|
Bu Yargıtay ve TMK ile buraya kadar (2)

Yargıtay"ın 9. Ceza Dairesi"nin Dink Cinayeti davasına ilişkin kararını tartışıyorduk. Konu mühim, çünkü ülkenin Yargıtay"ının Terörle Mücadele Kanunu (TMK) tarafından nasıl esir alındığının yeni bir örneği ile karşı karşıyayız. Mahkemeler (alt-üst fark etmez) tabii ki ülkede yürürlükte olan mevzuat doğrultusunda hüküm verecekler. Ancak mevzuata ilişkin bu "sadakat" beraberinde mahkemelerin -hele de bir "yüksek mahkeme" söz konu ise- "Hukuk"un olması gerektiği gibi gelişmesi sürecinde Yasama"nın esiri olarak anlaşılmasını getirmemeli. "Yargıtay içtihatları" diyoruz; ama bakın Yargıtay, birinci maddesinden itibaren büyük yanlışlarla dolu TMK gibi bir yasayı "kelimesi kelimesine" okuyor, anlıyor ve uyguluyor.

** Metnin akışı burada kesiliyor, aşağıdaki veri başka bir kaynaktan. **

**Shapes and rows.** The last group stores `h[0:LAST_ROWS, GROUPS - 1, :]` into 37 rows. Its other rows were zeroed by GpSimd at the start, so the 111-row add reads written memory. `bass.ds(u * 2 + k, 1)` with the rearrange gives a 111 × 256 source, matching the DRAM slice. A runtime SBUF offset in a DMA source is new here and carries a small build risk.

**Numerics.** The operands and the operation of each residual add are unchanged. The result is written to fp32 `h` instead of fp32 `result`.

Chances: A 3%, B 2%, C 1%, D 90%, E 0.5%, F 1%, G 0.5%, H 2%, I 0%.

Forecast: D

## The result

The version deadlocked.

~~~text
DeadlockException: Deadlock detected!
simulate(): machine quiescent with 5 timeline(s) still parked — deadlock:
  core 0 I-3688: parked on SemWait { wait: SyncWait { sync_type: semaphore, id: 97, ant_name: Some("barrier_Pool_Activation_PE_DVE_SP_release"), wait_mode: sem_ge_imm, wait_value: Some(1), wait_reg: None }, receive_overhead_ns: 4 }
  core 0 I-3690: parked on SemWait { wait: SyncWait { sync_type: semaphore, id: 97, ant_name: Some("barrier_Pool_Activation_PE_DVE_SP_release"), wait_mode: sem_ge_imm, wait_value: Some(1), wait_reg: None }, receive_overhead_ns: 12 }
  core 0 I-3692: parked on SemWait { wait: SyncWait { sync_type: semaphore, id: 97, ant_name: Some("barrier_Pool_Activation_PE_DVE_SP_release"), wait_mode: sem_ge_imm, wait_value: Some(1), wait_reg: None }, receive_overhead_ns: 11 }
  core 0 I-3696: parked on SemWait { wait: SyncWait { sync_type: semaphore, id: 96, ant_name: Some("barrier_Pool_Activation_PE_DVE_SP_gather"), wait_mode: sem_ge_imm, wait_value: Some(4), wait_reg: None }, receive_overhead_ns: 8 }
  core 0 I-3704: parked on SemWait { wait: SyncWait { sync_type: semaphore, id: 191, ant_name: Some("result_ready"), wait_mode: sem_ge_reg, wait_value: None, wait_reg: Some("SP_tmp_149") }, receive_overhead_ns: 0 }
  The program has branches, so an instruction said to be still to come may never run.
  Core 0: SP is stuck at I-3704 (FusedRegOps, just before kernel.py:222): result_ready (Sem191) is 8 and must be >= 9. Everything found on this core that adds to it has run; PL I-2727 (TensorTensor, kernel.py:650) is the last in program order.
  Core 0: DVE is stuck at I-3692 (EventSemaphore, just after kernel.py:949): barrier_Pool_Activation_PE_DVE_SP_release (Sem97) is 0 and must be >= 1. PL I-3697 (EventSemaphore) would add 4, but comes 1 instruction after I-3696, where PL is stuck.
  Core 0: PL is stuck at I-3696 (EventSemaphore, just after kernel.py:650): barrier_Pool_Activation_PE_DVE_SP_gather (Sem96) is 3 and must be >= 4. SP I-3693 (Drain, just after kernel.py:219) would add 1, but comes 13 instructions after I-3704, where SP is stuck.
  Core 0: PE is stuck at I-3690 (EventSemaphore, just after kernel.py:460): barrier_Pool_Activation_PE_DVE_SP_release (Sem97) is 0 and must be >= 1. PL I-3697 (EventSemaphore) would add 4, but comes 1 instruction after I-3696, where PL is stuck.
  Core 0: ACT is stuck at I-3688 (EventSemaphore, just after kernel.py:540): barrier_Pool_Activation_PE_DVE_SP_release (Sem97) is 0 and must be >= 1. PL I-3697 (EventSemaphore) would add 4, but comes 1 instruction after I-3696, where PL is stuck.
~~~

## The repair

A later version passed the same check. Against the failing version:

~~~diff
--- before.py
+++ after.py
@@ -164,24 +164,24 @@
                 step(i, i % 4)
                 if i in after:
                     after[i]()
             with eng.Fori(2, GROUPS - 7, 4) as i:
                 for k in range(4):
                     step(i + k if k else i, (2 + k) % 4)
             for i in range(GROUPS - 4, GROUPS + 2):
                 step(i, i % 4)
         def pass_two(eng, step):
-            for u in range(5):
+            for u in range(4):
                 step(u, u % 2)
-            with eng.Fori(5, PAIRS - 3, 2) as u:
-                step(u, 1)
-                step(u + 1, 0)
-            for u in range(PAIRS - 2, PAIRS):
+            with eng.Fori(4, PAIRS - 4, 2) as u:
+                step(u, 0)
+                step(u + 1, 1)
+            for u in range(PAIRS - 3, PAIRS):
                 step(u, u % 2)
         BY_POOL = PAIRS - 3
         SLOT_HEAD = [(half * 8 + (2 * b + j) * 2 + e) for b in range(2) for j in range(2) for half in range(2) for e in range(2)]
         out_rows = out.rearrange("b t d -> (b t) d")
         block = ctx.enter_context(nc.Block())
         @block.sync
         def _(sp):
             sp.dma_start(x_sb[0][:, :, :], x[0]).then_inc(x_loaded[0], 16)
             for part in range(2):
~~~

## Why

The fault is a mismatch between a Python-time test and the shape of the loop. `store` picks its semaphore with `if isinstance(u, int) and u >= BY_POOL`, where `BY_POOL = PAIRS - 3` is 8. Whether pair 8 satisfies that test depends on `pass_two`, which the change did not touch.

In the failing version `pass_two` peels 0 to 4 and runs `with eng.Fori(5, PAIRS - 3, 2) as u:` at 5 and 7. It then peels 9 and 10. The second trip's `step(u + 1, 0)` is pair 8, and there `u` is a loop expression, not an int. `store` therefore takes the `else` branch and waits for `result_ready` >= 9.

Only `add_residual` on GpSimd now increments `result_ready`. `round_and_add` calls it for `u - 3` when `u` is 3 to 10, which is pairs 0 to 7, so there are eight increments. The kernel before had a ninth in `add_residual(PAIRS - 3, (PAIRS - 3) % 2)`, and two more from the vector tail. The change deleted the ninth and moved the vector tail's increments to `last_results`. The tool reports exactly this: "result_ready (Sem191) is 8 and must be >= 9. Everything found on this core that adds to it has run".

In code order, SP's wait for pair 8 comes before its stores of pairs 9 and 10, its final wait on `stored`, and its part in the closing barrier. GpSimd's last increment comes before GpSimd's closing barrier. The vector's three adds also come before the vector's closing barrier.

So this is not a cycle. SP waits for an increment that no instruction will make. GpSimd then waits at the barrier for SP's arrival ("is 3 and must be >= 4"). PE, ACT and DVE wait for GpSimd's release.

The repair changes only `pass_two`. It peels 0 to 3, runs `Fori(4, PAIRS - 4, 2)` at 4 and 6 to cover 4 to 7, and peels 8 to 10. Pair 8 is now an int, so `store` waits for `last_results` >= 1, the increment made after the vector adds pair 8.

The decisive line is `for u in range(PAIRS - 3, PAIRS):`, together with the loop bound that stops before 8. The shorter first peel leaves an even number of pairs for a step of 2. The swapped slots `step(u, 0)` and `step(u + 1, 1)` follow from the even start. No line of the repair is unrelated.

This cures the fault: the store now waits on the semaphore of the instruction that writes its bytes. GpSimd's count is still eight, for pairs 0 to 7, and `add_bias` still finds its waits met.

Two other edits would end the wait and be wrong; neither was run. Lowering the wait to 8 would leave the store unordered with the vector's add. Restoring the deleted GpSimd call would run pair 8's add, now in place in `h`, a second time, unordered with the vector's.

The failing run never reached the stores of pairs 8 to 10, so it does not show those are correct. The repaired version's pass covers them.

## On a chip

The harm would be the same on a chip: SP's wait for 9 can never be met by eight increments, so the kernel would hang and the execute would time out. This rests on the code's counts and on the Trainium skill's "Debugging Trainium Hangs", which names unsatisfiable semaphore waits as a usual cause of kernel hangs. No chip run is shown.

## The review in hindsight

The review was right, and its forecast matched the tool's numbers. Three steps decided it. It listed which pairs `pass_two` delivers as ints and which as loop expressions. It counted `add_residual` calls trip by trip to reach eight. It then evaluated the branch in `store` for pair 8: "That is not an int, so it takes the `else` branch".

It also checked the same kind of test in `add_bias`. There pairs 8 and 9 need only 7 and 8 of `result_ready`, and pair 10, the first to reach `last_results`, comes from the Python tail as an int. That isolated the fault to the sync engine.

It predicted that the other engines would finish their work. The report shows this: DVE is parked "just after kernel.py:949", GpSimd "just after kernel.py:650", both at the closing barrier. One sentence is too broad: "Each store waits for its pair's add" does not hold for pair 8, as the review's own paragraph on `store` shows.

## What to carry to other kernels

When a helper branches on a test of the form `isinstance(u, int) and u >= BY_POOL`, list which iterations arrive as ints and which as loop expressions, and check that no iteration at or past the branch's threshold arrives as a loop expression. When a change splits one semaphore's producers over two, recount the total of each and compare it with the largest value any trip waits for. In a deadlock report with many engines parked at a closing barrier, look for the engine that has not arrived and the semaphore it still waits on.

Bugüne kadar kim bilir kaç kere belirtmeye çalıştığım bu hususu üşenmeyip kısaca yine hatırlatayım: TMK"nın "terör" tanımı külliyen yanlıştır. Bu tanım aklını fikrini "Devleti korumak" ile bozmuş bir "cezacılar" grubunun kaleminden çıkmış –ve ne yazık ki TBMM Genel Kurulu"ndan geçmiş- bir tanımdır. Maddenin "güvenlik"ten anladığı "Devlet"in "iç ve dış güvenliği"dir. "Kamu düzenini bozmak" fiilinden anlaşılan şey de yine doğrudan "Devlet" ile ilgilidir. Yıllardır Özal"ın dilimize doladığı "toplum devlet için değil devlet toplum içindir" şeklindeki iki yüzyıllık tekerlemeyi çok tekrarlasak da hâlâ öğrenemedik ki gerçek anlamında "terör", devleti yıkması bir yana kaşını bile kanatamaz… Terör-terörist eylemler masum sivil halka zarar verir. Hatırlayın: 2001 yılının 11 Eylülü"nde New York"da "İkiz Kuleler"e yönelik terörist saldırıdan sonra tek bir ABD yetkilisinin ortaya atılıp "Bu eylem "Devletin ülkesi ve milletiyle bölünmez bütünlüğünü bozmak için yapılan bir terörist eylemdir" dediğini duyan var mı aranızda?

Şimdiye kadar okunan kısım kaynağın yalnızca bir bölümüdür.